Luneville ist eine schöne Stadt im Departement de Meurthe, und das Schloß, oder vielmehr der Palast ein sehr ansehnliches, geräumiges Gebäude, in welchen ehemals die Herzoge von Lothringen ihren Hof hielten. Später wohnte hier der König Stanislaus, welcher an seinem Wohnplatze eine Kriegsschule, eine Bibliothek und ein Hospital gründete. Der Palast war ein viereckiges Gebäude mit einer schönen Front gegen die Stadt und einem Springbrunnen an der Vorderseite. Im Innern befand sich ein großer viereckiger Hof und hintenhinaus ein weiter Garten, der unter sorgfältiger Pflege stand. In dem einen Flügel wohnten die Officiere der in Luneville einquartierten Regimenter, der andere diente als Kaserne und der übrige Raum war für die Aufnahme dienstunfähiger Officiere bestimmt. In diesem schönen Gebäude nun hatten meine Großeltern für den Rest ihrer Tage einen Ruheplatz gefunden – denn in der That, mit Ausnahme der Tuillerien, kenne ich keinen Palast in Frankreich, welcher mit dem von Luneville zu vergleichen wäre, und hier hatte ich meine Wohnstätte vom siebenten Lebensjahre an, eine Periode, von welcher ich erst mein Dasein zu rechnen anfange.

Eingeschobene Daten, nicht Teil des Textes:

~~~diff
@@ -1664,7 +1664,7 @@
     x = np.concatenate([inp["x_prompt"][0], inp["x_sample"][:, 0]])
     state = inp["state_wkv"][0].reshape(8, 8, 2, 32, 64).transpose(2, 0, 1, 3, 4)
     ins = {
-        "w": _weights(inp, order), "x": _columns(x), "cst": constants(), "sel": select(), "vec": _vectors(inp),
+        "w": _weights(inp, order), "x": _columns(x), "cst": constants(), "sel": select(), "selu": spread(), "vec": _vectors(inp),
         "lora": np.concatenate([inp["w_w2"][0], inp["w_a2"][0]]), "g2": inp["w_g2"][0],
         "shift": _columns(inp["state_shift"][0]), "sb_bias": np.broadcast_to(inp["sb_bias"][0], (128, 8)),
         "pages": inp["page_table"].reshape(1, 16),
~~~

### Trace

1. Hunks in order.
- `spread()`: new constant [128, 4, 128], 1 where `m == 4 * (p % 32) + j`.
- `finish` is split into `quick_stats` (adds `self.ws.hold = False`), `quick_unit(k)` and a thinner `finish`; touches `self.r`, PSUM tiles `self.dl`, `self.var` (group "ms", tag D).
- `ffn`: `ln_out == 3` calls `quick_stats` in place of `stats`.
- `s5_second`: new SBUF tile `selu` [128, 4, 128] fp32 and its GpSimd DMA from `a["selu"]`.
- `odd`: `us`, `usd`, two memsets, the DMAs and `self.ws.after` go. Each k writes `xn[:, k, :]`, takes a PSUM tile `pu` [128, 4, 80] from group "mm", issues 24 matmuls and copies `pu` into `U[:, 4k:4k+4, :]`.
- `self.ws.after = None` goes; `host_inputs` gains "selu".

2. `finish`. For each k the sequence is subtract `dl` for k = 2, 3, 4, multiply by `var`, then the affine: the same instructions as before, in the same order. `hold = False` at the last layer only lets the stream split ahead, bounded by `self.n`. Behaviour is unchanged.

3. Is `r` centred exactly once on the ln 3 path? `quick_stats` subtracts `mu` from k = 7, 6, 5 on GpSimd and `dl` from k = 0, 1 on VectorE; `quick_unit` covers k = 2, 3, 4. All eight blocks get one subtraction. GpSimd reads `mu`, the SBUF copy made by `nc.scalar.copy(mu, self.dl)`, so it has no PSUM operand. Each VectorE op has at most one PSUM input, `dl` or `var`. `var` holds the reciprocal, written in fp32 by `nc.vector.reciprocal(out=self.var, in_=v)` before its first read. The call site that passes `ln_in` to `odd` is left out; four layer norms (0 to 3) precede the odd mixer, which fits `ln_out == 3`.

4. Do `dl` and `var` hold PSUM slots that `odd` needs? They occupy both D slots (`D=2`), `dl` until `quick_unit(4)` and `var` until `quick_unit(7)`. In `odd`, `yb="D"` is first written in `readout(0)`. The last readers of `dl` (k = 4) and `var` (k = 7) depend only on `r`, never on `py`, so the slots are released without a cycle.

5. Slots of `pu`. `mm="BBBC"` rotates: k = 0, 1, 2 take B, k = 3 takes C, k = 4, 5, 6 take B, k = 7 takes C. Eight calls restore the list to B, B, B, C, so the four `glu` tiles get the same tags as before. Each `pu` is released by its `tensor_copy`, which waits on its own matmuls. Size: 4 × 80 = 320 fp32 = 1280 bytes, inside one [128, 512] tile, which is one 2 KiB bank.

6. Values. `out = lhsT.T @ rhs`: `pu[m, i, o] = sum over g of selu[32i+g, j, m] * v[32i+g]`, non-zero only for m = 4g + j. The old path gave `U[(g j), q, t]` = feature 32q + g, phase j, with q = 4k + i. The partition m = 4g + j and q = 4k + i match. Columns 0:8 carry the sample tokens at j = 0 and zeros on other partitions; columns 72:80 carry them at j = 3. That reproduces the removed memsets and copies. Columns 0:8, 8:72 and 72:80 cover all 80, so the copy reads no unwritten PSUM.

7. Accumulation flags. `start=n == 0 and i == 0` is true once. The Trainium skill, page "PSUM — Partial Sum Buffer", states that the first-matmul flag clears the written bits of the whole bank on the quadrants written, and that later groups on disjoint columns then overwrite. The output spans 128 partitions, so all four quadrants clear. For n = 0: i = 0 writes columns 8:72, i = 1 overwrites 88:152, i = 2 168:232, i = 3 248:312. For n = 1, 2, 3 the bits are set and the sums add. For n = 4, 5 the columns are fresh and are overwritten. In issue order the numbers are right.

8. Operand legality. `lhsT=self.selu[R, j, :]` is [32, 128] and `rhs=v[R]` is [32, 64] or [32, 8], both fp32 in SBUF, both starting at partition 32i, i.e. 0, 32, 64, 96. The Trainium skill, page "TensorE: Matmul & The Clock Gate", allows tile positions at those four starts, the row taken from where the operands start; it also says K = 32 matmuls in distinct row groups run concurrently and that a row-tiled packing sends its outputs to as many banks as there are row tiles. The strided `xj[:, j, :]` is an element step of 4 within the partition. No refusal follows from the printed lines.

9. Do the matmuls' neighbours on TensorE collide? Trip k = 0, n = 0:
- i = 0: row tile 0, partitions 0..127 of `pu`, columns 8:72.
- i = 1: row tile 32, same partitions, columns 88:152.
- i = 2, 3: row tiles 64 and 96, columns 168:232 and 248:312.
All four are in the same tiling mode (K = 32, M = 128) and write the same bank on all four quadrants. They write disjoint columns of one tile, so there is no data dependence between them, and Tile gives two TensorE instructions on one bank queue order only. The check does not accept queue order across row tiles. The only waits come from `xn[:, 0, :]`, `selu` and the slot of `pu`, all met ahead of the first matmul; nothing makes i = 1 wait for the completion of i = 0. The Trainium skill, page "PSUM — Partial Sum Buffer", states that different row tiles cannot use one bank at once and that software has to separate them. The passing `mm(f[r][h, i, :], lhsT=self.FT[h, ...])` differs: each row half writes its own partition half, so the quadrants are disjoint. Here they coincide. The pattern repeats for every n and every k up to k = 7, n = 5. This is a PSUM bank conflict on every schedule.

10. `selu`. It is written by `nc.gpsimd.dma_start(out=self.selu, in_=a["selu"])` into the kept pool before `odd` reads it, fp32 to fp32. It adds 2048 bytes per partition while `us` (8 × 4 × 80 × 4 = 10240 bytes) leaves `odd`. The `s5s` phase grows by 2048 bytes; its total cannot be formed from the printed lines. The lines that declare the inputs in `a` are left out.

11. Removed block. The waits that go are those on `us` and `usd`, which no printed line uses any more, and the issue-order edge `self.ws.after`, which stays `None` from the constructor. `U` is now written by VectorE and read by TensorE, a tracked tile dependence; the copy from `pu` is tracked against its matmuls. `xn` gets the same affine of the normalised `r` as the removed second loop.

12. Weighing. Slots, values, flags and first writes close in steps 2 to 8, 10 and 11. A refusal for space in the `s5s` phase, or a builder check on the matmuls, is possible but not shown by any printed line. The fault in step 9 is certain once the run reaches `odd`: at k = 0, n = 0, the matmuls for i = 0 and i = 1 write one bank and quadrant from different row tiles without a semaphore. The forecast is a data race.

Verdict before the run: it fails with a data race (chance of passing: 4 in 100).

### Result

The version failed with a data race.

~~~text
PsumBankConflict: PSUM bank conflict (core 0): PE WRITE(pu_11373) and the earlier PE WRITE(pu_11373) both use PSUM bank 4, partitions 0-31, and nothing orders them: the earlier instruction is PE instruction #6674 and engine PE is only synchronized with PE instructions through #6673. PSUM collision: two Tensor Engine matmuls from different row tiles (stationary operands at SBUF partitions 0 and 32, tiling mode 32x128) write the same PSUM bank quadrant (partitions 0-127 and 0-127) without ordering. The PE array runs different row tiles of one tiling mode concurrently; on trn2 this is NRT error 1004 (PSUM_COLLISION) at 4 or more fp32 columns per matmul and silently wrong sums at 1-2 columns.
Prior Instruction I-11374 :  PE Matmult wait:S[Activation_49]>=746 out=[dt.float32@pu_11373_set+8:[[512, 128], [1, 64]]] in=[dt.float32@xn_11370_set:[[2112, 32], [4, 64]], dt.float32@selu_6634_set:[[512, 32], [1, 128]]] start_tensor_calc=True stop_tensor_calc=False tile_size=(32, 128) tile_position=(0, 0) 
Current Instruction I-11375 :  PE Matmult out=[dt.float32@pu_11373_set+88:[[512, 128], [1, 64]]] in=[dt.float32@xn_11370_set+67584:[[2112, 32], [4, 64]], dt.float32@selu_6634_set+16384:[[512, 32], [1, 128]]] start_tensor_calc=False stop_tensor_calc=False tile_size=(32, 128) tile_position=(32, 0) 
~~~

Nachdem ich von meinem Großvater und meiner Wohnung eine Beschreibung gegeben habe, muß ich dem Leser auch meine Großmutter vorstellen, eine liebe, treffliche Frau, deren Andenken ich stets verehren werde, nachdem der Tod die Bande irdischer Liebe getrennt hat. Sie war etwas klein, aber trotz ihrer sechszig Jahre merkwürdig hübsch und gerade wie ein Pfeil. Nie hatte das Alter weniger Spuren zurückgelassen auf der menschlichen Form, denn so auffallend es auch erscheinen mag, war doch ihr Haar noch rabenschwarz und fiel ihr bis zu den Kniekehlen hinunter. Man betrachtete dies als eine große Merkwürdigkeit, und sie that sich nicht wenig darauf zu gut, daß auch nicht ein einziges graues Haar an ihr zu sehen war. Obgleich sie schon viele ihrer Zähne verloren hatte, war ihre Haut doch nicht runzelig, sondern besaß eine für ein solches Alter wunderbare Frische. Ihr Geist wetteiferte mit der Jugendlichkeit ihres Körpers. Sie war sehr witzig und gefallsüchtig, und die Officiere, welche in dem gleichen Gebäude wohnten, füllten stets die Gemächer der Majorsfrau, deren Gesellschaft ihnen weit lieber war, als die von jüngeren Damen. Da sie eine große Zuneigung zu Kindern hatte, so machte sie in der Regel unsere Spiele mit und setzte sich nicht selten mit unseren jungen Gefährten zum Pantoffelsuchen auf den Boden. Aber bei all' ihrer Lebhaftigkeit war sie doch eine streng sittliche und religiöse Frau, die recht wohl Nachsicht haben konnte mit Unbedachtsamkeit und Leichtsinn, eine Abweichung von der Wahrheit und Ehrlichkeit jedoch an mir und meinem Bruder aufs strengste ahndete. Ihrer Ansicht nach konnte keine Tugend bestehen neben dem Trug, den sie als ein Treibhaus betrachtete, in welchem jedes Laster üppig aufwucherte. Wahrheitsliebe erschien ihr als die Grundlage alles Edeln und Guten und jeder andere Erziehungszweig beziehungsweise als unwichtig, ja sogar als werthlos, wenn der Sinn für das Wahre fehlte. Sie hatte Recht.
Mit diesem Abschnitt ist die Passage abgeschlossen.